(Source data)
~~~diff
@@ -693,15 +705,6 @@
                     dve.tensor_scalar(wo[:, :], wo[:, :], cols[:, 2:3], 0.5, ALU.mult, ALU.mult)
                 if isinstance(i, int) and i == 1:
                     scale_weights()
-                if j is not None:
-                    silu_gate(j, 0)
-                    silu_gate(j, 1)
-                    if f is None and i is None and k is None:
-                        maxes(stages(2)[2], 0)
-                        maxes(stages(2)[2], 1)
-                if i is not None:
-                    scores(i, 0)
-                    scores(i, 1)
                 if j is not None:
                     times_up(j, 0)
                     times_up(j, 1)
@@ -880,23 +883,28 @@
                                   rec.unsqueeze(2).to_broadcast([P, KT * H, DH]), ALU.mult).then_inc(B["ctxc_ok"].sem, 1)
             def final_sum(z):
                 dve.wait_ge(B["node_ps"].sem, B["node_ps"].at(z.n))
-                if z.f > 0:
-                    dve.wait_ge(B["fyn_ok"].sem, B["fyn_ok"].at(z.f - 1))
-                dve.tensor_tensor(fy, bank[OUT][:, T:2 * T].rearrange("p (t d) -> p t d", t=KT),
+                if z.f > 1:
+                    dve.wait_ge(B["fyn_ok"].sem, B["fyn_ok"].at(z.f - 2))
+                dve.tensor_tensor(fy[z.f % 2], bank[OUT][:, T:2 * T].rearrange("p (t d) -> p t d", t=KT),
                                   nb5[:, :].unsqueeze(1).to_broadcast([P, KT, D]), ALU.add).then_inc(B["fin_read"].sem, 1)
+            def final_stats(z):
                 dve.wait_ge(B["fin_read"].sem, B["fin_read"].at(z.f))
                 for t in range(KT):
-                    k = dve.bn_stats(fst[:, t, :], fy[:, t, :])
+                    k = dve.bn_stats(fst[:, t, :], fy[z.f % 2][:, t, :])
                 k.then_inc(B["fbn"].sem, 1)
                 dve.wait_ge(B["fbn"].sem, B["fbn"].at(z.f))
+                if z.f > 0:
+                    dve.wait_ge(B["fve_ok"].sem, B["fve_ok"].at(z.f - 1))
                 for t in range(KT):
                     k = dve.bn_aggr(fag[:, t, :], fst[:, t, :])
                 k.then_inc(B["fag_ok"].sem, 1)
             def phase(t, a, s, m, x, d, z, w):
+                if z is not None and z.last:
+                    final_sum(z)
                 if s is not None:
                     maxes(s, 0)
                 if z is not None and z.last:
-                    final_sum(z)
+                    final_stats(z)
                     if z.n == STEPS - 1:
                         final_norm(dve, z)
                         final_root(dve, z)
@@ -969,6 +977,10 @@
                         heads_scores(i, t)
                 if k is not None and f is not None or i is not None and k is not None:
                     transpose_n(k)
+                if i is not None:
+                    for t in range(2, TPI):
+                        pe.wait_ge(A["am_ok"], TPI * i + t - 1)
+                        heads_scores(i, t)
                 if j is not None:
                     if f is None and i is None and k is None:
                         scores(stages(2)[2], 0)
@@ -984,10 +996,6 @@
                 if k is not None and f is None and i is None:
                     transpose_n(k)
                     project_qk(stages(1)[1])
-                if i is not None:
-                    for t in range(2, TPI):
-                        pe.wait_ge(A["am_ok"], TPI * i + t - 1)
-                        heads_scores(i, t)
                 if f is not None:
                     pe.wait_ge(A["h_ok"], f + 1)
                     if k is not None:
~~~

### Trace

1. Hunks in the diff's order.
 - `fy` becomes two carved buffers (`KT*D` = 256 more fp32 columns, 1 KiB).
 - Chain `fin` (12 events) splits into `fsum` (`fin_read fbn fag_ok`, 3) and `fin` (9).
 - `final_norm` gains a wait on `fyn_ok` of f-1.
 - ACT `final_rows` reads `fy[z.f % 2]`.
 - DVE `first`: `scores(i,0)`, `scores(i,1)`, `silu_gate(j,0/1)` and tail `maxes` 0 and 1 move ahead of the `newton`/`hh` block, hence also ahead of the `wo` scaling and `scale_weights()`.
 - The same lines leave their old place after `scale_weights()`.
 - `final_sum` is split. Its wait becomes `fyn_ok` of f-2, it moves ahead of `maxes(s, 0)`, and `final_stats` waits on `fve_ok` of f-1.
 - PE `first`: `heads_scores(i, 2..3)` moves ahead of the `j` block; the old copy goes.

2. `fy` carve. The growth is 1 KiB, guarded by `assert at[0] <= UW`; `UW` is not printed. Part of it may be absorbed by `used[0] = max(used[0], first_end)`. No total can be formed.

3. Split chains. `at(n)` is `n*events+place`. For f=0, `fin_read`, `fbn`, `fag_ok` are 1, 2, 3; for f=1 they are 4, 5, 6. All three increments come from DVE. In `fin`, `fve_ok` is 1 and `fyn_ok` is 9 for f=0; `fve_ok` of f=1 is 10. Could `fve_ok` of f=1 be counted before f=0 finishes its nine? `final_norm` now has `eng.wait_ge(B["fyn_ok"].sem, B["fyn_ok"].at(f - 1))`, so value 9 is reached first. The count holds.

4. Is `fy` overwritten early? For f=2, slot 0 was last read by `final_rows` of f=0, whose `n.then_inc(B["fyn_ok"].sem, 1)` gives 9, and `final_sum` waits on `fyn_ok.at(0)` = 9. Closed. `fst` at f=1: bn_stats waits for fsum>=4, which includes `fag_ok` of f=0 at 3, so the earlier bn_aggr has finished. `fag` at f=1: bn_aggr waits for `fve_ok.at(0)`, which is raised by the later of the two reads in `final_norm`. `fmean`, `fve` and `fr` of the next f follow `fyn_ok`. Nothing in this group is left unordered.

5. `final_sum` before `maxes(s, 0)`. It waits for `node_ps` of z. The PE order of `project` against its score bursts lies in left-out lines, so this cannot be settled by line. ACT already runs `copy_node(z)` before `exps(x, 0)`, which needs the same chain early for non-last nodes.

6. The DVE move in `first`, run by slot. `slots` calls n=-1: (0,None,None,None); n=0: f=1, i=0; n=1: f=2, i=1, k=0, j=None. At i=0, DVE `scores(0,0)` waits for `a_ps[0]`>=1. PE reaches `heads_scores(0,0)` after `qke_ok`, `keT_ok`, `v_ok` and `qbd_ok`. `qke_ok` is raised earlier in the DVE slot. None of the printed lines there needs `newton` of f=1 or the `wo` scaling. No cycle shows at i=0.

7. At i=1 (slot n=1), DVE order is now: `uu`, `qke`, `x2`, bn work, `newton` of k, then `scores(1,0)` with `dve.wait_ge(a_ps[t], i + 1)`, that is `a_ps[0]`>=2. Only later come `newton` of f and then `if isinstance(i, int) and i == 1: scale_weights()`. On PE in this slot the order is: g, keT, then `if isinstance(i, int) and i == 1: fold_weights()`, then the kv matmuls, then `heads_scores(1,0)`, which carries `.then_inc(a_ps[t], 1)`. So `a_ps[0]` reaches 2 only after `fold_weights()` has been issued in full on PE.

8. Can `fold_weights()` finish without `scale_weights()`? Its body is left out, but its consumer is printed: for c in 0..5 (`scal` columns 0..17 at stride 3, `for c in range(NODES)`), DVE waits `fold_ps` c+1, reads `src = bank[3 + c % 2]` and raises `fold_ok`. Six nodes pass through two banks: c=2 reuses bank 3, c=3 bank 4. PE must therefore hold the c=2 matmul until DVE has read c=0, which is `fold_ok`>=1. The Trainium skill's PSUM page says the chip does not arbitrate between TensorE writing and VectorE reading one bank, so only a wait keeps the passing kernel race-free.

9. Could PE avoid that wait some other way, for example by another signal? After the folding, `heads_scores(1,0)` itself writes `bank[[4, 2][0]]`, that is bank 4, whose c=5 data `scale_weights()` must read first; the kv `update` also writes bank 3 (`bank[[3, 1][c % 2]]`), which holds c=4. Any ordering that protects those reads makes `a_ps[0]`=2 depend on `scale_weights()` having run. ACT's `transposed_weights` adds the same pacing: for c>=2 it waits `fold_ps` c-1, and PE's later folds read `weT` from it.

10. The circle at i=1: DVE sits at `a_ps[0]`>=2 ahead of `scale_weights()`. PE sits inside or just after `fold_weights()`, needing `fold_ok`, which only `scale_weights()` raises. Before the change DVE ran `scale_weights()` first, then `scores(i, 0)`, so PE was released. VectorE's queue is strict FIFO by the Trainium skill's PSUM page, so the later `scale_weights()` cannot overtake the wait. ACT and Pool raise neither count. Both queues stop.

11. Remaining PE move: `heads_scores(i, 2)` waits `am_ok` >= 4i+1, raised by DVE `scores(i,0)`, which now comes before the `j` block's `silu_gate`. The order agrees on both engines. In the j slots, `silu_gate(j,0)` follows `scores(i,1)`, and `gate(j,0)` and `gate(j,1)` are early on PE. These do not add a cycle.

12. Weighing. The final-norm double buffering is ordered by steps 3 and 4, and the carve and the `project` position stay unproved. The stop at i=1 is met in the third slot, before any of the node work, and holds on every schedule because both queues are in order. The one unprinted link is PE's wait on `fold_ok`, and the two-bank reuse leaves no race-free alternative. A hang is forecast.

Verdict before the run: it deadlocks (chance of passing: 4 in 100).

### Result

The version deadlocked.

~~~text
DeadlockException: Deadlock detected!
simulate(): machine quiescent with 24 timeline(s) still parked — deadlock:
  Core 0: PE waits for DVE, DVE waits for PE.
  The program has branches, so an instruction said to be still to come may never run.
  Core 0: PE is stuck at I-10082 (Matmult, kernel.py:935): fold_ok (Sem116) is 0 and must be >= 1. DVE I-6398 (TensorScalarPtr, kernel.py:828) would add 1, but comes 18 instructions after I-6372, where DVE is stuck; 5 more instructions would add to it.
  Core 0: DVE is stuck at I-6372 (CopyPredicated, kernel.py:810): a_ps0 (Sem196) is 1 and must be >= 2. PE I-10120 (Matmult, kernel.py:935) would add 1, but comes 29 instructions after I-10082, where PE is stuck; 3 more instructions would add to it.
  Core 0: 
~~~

Exercise brief
Only lines containing the string "raises" are needed. Pull each of them out of the records above.

Exercise solution
8. Can `fold_weights()` finish without `scale_weights()`? Its body is left out, but its consumer is printed: for c in 0..5 (`scal` columns 0..17 at stride 3, `for c in range(NODES)`), DVE waits `fold_ps` c+1, reads `src = bank[3 + c % 2]` and raises `fold_ok`. Six nodes pass through two banks: c=2 reuses bank 3, c=3 bank 4. PE must therefore hold the c=2 matmul until DVE has read c=0, which is `fold_ok`>=1. The Trainium skill's PSUM page says the chip does not arbitrate between TensorE writing and VectorE reading one bank, so only a wait keeps the passing kernel race-free.
10. The circle at i=1: DVE sits at `a_ps[0]`>=2 ahead of `scale_weights()`. PE sits inside or just after `fold_weights()`, needing `fold_ok`, which only `scale_weights()` raises. Before the change DVE ran `scale_weights()` first, then `scores(i, 0)`, so PE was released. VectorE's queue is strict FIFO by the Trainium skill's PSUM page, so the later `scale_weights()` cannot overtake the wait. ACT and Pool raise neither count. Both queues stop.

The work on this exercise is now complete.